## Data records
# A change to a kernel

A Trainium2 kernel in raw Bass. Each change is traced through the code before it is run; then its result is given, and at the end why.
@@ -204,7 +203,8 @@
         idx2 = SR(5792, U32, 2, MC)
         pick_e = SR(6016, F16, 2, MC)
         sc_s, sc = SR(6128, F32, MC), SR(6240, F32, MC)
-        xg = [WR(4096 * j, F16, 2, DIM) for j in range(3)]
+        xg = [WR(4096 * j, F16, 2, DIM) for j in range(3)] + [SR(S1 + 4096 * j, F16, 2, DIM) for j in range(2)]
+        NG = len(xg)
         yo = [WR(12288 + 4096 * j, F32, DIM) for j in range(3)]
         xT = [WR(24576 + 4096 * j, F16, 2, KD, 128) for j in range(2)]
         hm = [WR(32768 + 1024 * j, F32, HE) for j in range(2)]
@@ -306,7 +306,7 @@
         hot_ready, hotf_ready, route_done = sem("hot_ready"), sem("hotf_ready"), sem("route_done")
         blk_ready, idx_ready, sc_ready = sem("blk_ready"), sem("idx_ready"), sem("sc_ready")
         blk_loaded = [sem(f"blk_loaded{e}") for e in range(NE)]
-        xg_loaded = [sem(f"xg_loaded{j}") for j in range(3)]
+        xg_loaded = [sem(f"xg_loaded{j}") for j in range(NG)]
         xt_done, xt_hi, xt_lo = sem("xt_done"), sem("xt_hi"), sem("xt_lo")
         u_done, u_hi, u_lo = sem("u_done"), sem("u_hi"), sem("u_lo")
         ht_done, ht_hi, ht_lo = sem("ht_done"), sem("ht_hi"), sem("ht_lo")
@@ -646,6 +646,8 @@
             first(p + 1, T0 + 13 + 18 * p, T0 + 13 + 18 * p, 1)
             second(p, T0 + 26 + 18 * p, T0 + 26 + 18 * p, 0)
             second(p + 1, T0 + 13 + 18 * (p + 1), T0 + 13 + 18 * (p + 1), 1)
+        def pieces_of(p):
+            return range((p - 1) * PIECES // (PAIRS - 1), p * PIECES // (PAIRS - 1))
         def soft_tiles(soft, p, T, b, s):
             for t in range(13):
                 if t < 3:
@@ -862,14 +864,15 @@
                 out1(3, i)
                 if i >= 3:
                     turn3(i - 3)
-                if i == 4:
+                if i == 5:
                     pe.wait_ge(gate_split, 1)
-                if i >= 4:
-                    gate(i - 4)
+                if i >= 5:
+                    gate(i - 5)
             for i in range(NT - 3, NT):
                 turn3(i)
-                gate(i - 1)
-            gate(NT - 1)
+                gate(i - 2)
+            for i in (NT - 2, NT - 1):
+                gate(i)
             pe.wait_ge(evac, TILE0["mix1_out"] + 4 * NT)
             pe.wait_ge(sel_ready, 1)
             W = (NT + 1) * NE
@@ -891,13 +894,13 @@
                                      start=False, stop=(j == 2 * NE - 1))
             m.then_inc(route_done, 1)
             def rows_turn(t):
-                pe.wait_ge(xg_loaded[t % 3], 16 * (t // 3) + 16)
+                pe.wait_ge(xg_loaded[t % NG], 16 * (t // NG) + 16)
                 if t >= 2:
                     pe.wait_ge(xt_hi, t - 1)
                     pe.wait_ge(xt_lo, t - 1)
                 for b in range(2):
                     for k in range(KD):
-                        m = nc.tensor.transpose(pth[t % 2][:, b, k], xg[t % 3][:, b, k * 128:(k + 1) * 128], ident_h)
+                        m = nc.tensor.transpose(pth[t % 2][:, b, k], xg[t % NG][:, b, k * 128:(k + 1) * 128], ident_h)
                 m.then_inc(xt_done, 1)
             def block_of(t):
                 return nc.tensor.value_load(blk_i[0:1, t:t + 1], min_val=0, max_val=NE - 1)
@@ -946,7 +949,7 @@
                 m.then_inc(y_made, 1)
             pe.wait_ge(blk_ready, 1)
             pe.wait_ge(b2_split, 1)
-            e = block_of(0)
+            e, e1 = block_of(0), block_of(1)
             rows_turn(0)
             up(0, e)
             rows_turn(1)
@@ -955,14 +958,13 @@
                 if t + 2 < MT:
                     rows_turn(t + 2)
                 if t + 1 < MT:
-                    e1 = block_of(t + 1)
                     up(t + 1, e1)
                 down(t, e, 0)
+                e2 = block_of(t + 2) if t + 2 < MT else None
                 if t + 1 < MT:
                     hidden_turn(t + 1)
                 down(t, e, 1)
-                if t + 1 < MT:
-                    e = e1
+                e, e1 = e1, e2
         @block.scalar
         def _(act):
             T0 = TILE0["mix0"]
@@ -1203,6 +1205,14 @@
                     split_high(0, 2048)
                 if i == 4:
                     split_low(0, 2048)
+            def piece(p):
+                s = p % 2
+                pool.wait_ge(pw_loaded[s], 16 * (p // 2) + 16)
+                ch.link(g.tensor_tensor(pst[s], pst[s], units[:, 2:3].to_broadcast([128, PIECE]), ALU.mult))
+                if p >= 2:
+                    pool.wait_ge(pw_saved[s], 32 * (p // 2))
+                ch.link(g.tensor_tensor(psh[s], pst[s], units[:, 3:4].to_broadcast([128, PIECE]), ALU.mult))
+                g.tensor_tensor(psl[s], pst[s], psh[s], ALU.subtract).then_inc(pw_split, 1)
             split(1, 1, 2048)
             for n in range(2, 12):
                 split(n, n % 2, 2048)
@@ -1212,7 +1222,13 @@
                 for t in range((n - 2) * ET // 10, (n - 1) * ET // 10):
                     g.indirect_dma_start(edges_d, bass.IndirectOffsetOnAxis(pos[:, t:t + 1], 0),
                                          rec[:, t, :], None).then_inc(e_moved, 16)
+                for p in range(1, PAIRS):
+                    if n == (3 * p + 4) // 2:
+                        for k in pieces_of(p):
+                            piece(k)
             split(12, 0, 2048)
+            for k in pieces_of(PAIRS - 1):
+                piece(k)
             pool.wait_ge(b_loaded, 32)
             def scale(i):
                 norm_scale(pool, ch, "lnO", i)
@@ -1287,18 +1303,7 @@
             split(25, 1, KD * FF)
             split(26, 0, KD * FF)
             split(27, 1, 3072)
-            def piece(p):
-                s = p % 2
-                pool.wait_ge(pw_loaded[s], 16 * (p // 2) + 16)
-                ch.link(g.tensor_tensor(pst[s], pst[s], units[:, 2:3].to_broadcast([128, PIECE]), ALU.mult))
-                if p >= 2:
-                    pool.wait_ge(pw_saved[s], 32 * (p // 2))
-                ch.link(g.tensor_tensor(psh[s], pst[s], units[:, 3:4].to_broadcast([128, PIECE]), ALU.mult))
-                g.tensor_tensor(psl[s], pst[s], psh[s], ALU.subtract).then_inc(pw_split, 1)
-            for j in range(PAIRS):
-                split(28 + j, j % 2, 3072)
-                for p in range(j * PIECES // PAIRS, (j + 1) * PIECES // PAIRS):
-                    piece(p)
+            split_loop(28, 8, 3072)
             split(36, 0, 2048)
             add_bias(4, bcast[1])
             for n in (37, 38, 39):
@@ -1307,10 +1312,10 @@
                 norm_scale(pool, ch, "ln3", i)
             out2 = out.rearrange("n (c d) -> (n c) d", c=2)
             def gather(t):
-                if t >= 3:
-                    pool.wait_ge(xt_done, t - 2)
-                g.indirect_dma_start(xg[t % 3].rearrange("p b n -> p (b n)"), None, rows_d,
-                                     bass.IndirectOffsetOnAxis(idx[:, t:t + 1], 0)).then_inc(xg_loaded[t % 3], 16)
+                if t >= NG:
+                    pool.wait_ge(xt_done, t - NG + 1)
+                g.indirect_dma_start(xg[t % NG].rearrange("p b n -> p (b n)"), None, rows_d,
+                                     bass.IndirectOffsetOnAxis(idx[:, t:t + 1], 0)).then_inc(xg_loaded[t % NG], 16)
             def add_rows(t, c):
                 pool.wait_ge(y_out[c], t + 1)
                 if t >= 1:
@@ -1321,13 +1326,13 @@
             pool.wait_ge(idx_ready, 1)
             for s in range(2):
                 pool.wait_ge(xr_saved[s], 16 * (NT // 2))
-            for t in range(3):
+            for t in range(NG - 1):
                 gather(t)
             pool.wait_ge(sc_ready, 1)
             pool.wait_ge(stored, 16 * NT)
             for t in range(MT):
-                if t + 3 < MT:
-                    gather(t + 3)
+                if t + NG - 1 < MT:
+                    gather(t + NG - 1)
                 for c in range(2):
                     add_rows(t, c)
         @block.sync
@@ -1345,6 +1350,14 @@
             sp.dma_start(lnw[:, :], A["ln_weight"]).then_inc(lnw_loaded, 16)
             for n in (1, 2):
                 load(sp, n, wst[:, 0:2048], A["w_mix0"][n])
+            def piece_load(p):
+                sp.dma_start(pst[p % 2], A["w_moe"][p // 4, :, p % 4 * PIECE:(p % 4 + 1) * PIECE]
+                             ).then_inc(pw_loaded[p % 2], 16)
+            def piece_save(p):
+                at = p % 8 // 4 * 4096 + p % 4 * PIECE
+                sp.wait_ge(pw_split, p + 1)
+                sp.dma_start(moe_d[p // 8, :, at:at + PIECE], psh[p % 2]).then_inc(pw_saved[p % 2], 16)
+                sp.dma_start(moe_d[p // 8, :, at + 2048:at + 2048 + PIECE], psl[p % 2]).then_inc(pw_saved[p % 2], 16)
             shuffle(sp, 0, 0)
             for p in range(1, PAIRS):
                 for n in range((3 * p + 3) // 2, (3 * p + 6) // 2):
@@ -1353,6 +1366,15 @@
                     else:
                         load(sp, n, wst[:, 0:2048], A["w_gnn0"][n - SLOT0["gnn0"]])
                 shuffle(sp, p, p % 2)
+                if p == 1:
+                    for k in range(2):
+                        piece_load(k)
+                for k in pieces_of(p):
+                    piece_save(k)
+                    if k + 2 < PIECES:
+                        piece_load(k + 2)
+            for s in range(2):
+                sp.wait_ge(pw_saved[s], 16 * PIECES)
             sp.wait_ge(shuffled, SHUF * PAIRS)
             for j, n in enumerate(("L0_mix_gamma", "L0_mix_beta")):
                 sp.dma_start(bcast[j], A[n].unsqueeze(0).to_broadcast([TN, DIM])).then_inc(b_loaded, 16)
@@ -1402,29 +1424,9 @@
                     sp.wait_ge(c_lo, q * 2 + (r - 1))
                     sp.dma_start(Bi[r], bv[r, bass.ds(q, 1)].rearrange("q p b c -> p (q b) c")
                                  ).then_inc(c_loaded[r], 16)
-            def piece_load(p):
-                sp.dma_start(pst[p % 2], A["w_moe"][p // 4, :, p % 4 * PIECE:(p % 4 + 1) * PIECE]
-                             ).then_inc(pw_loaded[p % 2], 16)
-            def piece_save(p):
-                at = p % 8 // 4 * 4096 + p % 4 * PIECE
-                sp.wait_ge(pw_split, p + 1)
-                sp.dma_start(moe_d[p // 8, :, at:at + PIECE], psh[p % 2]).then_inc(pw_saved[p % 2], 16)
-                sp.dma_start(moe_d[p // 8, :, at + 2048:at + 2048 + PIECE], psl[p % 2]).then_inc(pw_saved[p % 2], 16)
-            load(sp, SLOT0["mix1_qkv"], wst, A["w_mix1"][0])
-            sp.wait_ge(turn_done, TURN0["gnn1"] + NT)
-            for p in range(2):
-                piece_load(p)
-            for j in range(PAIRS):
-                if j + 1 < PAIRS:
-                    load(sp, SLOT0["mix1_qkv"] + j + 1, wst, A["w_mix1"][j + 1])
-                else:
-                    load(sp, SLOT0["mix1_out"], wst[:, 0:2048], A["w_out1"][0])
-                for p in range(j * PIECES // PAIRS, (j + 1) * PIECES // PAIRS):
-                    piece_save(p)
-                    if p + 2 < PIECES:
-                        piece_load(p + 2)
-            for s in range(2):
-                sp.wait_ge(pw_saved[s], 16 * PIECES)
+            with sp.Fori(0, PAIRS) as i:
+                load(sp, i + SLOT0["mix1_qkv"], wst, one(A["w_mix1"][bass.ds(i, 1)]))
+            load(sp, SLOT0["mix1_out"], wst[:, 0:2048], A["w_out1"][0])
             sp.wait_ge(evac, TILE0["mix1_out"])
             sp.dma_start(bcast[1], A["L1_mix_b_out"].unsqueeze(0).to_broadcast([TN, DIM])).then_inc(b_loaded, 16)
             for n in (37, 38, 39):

## Assignment
For each line above that includes the word "link", make a copy of that line.

## Response to this exercise
+                ch.link(g.tensor_tensor(pst[s], pst[s], units[:, 2:3].to_broadcast([128, PIECE]), ALU.mult))
+                ch.link(g.tensor_tensor(psh[s], pst[s], units[:, 3:4].to_broadcast([128, PIECE]), ALU.mult))
-                ch.link(g.tensor_tensor(pst[s], pst[s], units[:, 2:3].to_broadcast([128, PIECE]), ALU.mult))
-                ch.link(g.tensor_tensor(psh[s], pst[s], units[:, 3:4].to_broadcast([128, PIECE]), ALU.mult))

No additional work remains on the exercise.